Oceans are a totally different story. To me it is obvious that their heat content is largely of geothermal origin.
“This mechanism makes it imo impossible for the GF through continental crust to have a large influence on the surface temperature.
My point was that if the energy from the Sun is sufficient to raise the temperature of the earth from absolute zero to say 255 K, (which is the assumption of “climate scientists” misusing the SB law), then starting with the Earth at at 35 K, that same energy will result in a final temperature of 290 K.
Just for a moment, assume that lithium requires 1 calorie to raise its temperature by 1 C. (It doesn’t, but it’s fairly close).
To raise the temperature from absolute zero to 255 K will require 255 cal.

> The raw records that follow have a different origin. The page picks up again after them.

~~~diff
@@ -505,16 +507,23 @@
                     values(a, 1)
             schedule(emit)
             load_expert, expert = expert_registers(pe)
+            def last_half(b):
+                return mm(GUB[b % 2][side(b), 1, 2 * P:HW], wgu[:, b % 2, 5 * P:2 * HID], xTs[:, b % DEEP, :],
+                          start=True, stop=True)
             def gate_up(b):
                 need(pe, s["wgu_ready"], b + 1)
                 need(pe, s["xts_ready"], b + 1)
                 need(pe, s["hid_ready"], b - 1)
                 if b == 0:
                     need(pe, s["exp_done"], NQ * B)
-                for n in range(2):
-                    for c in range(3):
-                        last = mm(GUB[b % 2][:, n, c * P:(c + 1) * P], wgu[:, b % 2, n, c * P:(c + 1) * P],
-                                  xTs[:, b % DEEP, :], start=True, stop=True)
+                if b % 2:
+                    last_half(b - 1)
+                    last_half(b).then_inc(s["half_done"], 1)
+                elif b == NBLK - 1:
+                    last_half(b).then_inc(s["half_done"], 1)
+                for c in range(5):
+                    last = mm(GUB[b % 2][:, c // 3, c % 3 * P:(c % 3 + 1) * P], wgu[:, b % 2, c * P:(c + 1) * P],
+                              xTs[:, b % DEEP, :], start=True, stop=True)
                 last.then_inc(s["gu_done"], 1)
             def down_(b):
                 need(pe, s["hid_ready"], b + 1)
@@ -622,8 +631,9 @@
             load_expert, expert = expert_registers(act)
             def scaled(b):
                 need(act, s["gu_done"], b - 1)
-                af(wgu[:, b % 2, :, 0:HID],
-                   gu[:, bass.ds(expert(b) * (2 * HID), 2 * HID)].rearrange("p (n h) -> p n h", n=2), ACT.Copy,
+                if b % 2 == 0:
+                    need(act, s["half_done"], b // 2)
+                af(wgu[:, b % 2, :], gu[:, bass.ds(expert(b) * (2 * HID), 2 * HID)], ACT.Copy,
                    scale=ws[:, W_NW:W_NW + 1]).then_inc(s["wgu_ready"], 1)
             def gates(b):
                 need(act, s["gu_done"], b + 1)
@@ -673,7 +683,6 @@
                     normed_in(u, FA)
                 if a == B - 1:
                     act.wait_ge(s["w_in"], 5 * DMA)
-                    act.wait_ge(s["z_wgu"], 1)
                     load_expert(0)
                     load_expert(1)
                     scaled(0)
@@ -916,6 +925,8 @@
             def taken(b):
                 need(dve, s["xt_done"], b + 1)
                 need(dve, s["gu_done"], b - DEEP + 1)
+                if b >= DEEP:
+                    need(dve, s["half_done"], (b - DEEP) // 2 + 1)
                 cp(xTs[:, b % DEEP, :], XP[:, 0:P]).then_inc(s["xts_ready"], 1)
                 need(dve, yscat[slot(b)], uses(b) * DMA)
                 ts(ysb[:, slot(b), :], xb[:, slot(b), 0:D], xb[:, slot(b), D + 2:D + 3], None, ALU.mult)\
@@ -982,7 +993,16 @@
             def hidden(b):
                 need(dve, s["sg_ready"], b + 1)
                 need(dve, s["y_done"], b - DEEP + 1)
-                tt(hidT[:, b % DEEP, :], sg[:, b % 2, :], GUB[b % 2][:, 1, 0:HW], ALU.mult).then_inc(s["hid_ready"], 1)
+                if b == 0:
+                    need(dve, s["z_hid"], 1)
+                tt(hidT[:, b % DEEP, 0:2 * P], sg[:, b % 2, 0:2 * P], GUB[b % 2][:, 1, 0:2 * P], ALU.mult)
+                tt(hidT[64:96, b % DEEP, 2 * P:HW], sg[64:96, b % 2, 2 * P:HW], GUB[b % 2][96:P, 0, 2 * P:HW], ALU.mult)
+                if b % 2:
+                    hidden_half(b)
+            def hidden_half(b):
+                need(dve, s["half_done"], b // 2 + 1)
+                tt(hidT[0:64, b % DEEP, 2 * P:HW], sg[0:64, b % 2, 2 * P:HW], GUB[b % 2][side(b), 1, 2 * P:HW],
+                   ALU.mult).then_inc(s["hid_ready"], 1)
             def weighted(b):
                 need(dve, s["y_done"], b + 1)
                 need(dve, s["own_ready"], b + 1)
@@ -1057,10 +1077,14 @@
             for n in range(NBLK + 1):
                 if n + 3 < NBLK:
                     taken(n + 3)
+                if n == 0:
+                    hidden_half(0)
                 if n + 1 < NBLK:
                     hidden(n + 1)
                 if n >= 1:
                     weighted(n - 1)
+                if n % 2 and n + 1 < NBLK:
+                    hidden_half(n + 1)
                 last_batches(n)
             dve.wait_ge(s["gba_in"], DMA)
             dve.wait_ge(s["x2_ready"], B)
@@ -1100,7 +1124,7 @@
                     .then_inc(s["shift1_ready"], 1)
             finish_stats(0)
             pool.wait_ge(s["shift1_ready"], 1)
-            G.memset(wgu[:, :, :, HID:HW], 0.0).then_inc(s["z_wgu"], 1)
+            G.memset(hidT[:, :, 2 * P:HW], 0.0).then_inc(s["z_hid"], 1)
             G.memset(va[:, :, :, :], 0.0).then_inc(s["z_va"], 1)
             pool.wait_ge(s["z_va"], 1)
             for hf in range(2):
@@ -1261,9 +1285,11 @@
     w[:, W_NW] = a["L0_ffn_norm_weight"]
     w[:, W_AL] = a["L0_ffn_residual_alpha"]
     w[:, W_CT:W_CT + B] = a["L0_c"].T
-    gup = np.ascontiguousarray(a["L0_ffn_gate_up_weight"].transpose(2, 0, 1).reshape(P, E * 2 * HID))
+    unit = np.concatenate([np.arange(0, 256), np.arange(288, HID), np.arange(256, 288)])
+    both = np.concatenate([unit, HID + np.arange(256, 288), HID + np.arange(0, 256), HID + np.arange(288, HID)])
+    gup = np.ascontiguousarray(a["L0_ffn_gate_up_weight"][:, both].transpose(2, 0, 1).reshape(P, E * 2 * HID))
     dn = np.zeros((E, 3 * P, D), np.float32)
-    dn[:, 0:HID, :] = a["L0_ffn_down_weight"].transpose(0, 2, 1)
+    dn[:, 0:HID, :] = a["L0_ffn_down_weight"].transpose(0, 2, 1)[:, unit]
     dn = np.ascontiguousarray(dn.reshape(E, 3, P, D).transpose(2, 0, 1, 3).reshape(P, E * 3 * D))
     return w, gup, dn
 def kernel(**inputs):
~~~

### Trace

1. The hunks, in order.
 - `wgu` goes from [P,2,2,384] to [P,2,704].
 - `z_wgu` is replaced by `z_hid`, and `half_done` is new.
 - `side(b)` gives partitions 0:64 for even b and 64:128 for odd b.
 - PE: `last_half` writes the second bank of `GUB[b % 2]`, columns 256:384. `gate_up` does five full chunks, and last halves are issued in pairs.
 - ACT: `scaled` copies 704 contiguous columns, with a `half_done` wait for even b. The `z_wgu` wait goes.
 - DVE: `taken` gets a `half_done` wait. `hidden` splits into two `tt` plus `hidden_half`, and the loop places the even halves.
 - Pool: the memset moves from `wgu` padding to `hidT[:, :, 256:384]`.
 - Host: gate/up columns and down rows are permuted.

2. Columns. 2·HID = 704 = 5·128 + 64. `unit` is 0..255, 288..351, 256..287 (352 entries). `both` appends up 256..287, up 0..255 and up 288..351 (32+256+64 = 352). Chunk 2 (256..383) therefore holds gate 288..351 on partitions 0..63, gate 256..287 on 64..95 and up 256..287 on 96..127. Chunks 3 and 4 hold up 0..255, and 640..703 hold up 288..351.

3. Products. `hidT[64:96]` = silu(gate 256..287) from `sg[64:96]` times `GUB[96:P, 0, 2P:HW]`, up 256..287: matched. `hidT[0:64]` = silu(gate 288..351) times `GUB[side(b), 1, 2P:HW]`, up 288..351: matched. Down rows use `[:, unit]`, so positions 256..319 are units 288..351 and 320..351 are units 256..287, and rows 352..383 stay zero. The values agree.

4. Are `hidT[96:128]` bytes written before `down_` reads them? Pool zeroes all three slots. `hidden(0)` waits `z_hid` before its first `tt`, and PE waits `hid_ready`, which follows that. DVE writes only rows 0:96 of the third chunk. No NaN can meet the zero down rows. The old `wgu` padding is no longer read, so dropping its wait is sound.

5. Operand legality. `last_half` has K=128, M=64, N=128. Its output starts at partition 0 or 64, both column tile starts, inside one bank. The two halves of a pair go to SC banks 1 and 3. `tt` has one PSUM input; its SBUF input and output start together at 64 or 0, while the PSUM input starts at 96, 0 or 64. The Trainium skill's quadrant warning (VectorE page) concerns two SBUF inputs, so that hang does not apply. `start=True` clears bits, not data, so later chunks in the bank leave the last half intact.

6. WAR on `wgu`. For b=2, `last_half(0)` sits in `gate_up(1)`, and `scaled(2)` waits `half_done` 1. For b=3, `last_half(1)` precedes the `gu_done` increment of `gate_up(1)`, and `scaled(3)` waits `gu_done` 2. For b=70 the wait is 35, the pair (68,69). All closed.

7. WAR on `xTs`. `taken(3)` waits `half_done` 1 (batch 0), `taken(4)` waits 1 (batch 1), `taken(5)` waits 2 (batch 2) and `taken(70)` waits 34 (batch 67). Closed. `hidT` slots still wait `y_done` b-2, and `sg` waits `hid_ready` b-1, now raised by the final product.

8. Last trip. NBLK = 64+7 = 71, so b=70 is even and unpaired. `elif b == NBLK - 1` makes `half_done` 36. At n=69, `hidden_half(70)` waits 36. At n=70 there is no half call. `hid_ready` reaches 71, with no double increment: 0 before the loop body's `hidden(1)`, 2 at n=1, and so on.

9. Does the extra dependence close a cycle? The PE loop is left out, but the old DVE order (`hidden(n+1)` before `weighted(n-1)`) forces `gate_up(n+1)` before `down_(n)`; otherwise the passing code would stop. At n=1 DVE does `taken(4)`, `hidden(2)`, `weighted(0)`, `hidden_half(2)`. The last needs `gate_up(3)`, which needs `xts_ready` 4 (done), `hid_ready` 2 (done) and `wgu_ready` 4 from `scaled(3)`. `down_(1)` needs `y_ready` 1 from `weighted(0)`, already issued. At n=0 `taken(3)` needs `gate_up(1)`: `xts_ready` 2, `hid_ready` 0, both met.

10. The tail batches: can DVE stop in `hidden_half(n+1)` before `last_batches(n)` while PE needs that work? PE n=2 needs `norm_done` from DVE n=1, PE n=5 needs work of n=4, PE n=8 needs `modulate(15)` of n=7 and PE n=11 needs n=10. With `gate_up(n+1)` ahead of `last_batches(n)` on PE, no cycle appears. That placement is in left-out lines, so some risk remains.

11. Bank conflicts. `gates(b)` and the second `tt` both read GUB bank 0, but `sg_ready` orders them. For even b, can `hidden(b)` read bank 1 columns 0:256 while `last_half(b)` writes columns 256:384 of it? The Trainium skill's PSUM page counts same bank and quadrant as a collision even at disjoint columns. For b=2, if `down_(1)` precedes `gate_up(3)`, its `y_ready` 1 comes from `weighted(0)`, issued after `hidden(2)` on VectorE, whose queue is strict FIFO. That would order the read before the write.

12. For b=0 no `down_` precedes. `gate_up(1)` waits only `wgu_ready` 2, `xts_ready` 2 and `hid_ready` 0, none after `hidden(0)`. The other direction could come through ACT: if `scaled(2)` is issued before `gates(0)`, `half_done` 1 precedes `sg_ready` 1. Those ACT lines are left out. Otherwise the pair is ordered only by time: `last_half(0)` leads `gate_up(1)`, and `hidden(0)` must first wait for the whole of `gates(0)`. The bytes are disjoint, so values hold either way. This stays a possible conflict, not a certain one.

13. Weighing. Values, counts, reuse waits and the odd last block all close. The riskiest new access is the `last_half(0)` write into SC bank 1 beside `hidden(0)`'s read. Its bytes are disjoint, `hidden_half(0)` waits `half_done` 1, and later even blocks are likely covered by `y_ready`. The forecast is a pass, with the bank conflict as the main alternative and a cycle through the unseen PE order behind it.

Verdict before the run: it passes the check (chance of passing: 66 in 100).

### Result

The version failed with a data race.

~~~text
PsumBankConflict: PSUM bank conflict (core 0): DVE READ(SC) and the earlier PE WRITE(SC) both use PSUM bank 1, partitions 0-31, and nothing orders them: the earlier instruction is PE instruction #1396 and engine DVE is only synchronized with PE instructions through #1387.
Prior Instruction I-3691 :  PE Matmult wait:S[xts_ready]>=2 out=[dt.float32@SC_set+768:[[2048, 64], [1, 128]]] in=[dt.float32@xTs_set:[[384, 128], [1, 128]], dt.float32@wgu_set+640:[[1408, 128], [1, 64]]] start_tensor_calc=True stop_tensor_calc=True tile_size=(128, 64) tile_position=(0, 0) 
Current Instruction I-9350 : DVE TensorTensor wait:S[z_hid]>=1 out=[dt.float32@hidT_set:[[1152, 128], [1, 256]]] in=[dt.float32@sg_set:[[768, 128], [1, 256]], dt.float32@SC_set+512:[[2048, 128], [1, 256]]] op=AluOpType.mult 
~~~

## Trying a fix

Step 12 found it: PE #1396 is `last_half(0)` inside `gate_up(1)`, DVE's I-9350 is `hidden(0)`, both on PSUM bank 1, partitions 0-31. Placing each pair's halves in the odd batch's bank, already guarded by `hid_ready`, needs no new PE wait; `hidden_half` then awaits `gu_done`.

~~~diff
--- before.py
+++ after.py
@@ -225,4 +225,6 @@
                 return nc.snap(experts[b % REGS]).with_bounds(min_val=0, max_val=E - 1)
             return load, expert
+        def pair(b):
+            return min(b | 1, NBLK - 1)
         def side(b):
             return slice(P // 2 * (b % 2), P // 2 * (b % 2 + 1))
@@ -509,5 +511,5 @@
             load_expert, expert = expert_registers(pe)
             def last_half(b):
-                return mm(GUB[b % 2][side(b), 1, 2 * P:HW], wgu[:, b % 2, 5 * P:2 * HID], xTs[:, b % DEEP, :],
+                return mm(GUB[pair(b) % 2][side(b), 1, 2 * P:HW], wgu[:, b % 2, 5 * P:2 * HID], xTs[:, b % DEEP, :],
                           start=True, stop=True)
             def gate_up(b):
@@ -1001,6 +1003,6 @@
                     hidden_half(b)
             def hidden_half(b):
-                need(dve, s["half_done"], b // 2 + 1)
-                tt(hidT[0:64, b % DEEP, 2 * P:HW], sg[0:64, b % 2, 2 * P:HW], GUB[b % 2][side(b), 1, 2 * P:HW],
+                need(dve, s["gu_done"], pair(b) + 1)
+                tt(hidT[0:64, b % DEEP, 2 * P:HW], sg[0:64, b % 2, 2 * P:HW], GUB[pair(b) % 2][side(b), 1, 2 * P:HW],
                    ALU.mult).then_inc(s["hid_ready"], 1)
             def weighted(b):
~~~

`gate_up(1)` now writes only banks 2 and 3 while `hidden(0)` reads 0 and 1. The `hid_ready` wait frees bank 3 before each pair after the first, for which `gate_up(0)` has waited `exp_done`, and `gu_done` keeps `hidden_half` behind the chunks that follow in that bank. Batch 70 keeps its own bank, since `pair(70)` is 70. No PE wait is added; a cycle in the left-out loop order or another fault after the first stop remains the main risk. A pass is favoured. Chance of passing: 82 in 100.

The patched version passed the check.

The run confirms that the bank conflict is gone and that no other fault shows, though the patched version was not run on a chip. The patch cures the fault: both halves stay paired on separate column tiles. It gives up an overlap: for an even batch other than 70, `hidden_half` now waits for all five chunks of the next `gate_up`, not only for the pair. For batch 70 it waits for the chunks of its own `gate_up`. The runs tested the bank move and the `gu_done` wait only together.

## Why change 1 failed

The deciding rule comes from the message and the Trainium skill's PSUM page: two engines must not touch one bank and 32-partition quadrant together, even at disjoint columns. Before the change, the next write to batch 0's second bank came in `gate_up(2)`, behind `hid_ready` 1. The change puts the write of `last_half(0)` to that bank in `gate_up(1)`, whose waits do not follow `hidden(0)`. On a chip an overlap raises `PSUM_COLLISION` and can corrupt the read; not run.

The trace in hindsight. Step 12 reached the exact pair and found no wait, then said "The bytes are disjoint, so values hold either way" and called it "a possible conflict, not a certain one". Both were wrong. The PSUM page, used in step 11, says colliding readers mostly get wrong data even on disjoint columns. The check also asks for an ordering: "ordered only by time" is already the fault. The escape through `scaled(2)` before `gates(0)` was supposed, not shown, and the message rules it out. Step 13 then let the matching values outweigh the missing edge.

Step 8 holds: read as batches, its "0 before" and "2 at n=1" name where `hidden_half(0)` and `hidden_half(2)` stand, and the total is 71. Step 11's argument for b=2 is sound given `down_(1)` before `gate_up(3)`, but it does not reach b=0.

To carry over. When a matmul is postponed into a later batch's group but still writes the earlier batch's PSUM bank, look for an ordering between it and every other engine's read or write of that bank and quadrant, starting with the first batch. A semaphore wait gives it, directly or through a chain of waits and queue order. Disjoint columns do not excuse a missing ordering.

Starting at 35 K, an input of 255 cal. will raise the temperature by 255 K also, resulting in a final temperature of 290 K.
I used lithium to avoid the complexities of phase changes in water.
If my assumptions or calculations are wrong, I would appreciate correction.
There is no need for a GHE which nobody can even describe properly.
Moon shows other wise.
https://www.diviner.ucla.edu/science
Night temperature is about 80K. Daytime temps go up to max. ~400K.
Day time temps. are roughly radiative balance temperatures. Once reached adding more energy will not increase the temperature any more, so this energy is “lost” for further surface heating.
Resulting avg. temp. for our moon ~197K.
On Earth we have the oceans. Maximum energy the sun delivers in a 24hr period is ~30 MJ/m^2. Barely enough to increase the temp. of a 7m water column 1K.
https://www.pveducation.org/pvcdrom/properties-of-sunlight/isoflux-contour-plots
Due to the seasonal warming/cooling sun only warms the upper few hundred meters a bit. This is only possible because the deeper oceans have been pre-heated by geothermal.
See typical profile below.
“Once reached adding more energy will not increase the temperature any more, so this energy is “lost” for further surface heating.”
I assume this is where ΔT is balanced by ΔT^x (where for a black body “x” would be 4)?
Climate science doesn’t seem to realize that radiative losses represent a major negative feedback for daytime temperatures. At some point the ΔT from sun insolation is balanced by T^x radiative loss. At least I’ve never seen this in any radiation budget presentation in a recognizable form.
My understanding as well.
Lunar regolith warms up very rapidly and has a very low conductivity.
So radiative balance temps can be reached, especially given the low rotation rate of the moon.
On Earth (>70% ocean) we have very slow warming and high conductivity (and mixing), so radiative balance temperatures will not be reached.